“Bewitched, bothered, and bewildered am I” wrote US songwriter Lorenz Hart about the feeling of infatuation. It’s blissful and euphoric, as we all know. But it’s also addicting, messy and blinding. Without careful monitoring, its wild wind can rage through your life leaving you much like the lyrics of a country song: without a wife, […]
I also loved this comment from reader Lynn on the message board of my “You Are Not Your Disease: You Are Not Your Pot” post.
My schizophrenic partner for many years has lived in his pot, or I should say stayed in his pot for at least 30 years. I somewhat understand why this happens with mentally-ill people. For him, his voices have been his constant companions for the length of his illness. For him the fear of what lies beyond his illness keeps him there. He also holds on to the fact that he is unusual, or different. He has always been crazy, George. I truly believe that he thinks by giving up the “friends” (or voices), negative and positive, he will be left completely alone, and will have no one to be. His fear paralyzes him so he stays where he is safe.
He is a truly kind and loving soul who suffers every day. He now also suffers with the many side effects that 30 years of psychiatric drugs have caused. His struggles are endless, yet he continues to love us: his daughter, his grandchildren and myself. It is a battle for him to remain present in this reality. The anxiety and depression that goes with all of it takes a huge toll. These illnesses ravage self-esteem and relationships. The loss of human potential is beyond understanding.
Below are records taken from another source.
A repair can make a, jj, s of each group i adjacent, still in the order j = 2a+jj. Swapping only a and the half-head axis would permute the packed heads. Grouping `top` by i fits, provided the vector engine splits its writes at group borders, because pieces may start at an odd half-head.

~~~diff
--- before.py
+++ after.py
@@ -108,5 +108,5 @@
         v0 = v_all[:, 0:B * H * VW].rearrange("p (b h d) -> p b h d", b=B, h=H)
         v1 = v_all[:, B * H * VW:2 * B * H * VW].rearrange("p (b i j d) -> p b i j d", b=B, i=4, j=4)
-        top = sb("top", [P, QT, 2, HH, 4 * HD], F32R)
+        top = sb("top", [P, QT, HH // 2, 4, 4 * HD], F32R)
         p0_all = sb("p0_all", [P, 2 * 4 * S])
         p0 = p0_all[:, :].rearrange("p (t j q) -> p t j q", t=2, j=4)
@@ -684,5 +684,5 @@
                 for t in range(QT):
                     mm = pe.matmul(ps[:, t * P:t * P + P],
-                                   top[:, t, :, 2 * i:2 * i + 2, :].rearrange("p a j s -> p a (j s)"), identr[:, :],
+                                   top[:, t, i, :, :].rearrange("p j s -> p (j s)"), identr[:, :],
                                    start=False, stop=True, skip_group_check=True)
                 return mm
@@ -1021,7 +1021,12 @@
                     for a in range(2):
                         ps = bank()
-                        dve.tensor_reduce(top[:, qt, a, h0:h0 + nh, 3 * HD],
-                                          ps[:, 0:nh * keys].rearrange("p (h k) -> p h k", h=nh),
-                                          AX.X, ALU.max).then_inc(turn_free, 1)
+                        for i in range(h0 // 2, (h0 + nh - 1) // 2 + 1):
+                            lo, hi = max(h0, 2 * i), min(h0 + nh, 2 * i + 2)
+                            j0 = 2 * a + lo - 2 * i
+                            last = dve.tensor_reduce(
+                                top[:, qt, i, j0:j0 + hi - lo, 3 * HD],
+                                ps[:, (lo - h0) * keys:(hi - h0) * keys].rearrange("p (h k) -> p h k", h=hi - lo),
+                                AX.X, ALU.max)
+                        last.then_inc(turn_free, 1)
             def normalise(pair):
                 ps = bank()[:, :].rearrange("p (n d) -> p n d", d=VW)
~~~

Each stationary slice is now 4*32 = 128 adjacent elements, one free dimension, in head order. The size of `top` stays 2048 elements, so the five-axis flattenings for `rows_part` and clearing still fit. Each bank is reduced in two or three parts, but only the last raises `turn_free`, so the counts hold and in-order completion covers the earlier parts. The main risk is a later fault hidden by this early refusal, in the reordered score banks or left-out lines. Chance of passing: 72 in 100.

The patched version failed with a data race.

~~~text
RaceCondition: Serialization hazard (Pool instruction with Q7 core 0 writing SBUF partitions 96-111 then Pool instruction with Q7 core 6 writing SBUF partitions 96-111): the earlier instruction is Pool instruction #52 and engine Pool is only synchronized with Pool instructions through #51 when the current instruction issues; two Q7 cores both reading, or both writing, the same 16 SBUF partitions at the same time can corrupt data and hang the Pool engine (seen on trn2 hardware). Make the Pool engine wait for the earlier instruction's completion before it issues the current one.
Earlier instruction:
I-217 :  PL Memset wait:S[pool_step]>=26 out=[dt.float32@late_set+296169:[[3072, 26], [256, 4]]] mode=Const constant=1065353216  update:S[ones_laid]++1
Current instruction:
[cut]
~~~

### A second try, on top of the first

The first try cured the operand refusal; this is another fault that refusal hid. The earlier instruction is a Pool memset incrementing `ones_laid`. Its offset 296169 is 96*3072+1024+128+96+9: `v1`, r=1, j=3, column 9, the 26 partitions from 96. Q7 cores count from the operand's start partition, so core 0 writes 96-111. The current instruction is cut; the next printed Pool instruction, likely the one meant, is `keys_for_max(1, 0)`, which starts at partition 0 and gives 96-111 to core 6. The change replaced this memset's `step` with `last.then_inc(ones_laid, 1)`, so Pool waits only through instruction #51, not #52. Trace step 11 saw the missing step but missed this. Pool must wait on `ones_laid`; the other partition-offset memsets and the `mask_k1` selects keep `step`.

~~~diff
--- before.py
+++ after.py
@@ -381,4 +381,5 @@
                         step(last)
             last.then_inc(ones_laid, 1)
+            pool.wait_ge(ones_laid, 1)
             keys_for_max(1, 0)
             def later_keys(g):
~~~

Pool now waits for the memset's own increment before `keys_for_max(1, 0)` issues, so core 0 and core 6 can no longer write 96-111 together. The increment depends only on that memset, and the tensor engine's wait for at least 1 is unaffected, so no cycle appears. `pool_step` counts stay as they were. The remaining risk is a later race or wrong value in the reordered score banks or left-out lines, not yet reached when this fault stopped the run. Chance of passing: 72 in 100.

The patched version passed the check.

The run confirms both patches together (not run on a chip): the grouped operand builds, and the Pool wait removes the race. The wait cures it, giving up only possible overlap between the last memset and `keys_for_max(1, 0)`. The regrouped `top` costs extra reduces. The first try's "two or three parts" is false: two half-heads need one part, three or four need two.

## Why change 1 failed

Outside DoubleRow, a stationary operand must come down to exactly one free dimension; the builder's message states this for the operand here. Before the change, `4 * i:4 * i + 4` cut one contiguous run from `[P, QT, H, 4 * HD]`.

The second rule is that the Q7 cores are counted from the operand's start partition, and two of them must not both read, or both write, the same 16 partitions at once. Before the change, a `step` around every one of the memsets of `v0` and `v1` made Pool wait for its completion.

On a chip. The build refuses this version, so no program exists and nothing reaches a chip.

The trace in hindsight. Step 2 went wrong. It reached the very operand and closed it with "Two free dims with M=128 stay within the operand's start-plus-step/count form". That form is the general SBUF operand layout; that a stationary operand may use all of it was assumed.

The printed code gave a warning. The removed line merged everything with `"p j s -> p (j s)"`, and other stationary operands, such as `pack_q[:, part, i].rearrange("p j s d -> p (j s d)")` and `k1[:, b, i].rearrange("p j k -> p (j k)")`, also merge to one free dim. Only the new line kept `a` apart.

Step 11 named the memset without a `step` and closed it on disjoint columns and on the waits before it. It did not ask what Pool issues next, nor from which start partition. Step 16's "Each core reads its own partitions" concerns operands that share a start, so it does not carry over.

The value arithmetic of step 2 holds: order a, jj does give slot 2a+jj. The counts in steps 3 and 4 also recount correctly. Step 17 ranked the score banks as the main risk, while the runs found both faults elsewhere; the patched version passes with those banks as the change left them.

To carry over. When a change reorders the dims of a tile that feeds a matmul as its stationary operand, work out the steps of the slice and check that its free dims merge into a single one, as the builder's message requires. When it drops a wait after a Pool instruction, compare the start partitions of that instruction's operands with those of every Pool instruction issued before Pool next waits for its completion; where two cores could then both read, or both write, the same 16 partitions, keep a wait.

A doctor told his sister years ago he would probably never marry, have children, or even work. He has done all of this and more. Was it easy? Were we happy? Did we succeed in having the American dream? Not by most standards. We fought through it everyday. We lost much, gained multitudes. We never owned a home or drove a new car. We lived hand to mouth most of the time, and my children and I wore second-hand clothing. But we always had a roof over our heads, and enough food.
We were looked at like we were less—we were criticized, stigmatized, and ostracized at times–but in truth we are more because at the end of all of this we can all say we know what real LOVE is. His family never let him be homeless, his uncle gave him a job, his family helped us with money and support, still do. My daughter has a mental illness, takes medication, and struggles with her moods. They believe she is bipolar. The family helps with her two kids. Will they, in turn, be mentally ill? Time will tell.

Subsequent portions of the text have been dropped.